For the second 6-month project period, our team of social scientists and ecologists with modeling expertise have worked together and decided to use four small catchments in Iowa as our study region for simulation study, including two catchments in Story County, and two in Floyd County.to design simulation scenarios that integrates different carbon payment schemes with the land ecosystem model (DLEM 2.0) that is designed to simulate the coupled water-N-carbon cycling within the plant-soil-water-river continuum from the grid to the regional level. This model has been extensively validated. We have identified 5 climate scenarios: historical, normal, dry, wet, and dry-wet iterate to represent the uncertainties that will likely affect carbon and nutrient outcomes. In conjunction with the objectives of INRC project (project number 2021-04), we designed a draft protocol for economics experiment intended to examine risk premium, ambiguity premium and uncertainty premium that farmers require when faced with uncertainties in different carbon payment schemes. We found that all students in our pilot tests exhibited risk aversion, with a positive risk premium. Slightly more than 66% of students exhibited ambiguity aversion. Regarding the impact of risk aversion and ambiguity aversion on conservation adoption, a random utility model can be utilized to account for farmers' heterogeneity. With parameters estimated with the economics experiments, we have preliminarily evaluated how various scenarios of uncertainty affect farmers’ participation decision in cover crops. In the next project period, we intend to incorporate experimental results on uncertainty magnitude and risk aversion and asses the efficiency and distributional effects of different carbon payment schemes. Some of our preliminary findings are as follows: Result-based payment outperforms practice-based payment under the profit maximization if the risk aversion is not considered However, practice-based payment is more cost-effective when farmer’s risk aversion is taken into account Bayer Carbon pays $6/acre, which is very low, compared to other companies $20-$30/ton of carbon. The risk premium might have been implicitly taken into account. We intend to look further into the simulation results and experimental outcomes to check the robust of our preliminary finding.
- 2 presentations.
“Risk and Ambiguity Aversion in Conservation Practice Adoption and the Effectiveness of Carbon Payment Systems.” (With Zhushan Du, Peiyu Cao, and Chaoqun Lu)
Presentation made at the 78th International Annual Conference of the Soil and Water Conservation Society (SWCS), August 6-9, 2023, Des Moines, Iowa “Improving model capability in simulating spatiotemporal variations and flow contributions of nitrate export in tile-drained catchments.” Peiyu Cao, Chaoqun Lu, William Crumpton, Matthew Helmers, David Green, Greg Stenback.

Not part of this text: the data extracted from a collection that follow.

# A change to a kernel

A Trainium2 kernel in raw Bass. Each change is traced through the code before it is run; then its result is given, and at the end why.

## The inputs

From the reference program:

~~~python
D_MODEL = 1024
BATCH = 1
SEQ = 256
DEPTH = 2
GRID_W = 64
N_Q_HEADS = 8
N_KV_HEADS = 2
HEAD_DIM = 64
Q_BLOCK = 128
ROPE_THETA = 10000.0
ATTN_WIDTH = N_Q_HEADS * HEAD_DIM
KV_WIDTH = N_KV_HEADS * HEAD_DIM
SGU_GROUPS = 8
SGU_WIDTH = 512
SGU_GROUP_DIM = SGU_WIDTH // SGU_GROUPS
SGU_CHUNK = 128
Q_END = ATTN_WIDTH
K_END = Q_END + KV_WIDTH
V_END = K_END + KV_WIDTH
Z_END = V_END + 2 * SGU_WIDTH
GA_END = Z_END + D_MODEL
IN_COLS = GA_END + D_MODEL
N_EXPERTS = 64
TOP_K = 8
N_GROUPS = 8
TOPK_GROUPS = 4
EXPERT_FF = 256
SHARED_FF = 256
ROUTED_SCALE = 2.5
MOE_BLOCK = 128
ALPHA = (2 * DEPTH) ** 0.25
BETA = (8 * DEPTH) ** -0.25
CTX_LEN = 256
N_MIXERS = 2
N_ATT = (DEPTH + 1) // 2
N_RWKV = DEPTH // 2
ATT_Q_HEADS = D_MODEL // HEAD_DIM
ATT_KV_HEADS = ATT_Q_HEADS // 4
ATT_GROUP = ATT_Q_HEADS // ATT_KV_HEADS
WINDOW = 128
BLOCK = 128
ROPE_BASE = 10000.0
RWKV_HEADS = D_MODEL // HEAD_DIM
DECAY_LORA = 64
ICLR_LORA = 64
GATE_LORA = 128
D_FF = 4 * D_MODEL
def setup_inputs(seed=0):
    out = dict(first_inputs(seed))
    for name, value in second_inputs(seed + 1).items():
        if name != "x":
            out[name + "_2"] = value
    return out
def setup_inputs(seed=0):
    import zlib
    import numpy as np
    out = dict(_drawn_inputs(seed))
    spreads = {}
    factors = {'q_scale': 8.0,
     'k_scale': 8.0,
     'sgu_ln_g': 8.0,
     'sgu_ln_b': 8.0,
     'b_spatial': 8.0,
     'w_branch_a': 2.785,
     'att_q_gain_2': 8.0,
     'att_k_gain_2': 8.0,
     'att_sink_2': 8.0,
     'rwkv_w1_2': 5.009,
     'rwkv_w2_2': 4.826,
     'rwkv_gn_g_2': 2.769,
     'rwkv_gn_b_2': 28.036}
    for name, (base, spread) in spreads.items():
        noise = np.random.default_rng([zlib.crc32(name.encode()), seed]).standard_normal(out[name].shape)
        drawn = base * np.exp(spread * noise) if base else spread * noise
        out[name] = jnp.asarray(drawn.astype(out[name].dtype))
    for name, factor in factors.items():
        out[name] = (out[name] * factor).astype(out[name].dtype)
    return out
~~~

For the first 6 months of the project, our team of social scientists and ecologists with modeling expertise have worked together to design simulation scenarios that integrate different carbon payment schemes with ecosystem models, DLEM. In conjunction with the objectives of another INRC project (project number 2021-04), we designed a draft protocol for economics experiment intended to examine risk premium, ambiguity premium and uncertainty premium that farmers require when faced with uncertainties in different carbon payment schemes. We found that all students in our pilot tests exhibited risk aversion, with a positive risk premium. Slightly more than 66% of students exhibited ambiguity aversion. Regarding the impact of risk aversion and ambiguity aversion on conservation adoption, we plan to use a random utility to account for farmers' heterogeneity. With parameters estimated with the economics experiments, we will continue in our next project period to evaluate how various scenarios of uncertainty affect farmers’ participation decision in cover crops. Most importantly, in the next project period, we intend to closely work with the ecological model and economics experiments to simulate how nutrient outcomes and carbon outcomes differ by location and by weather conditions.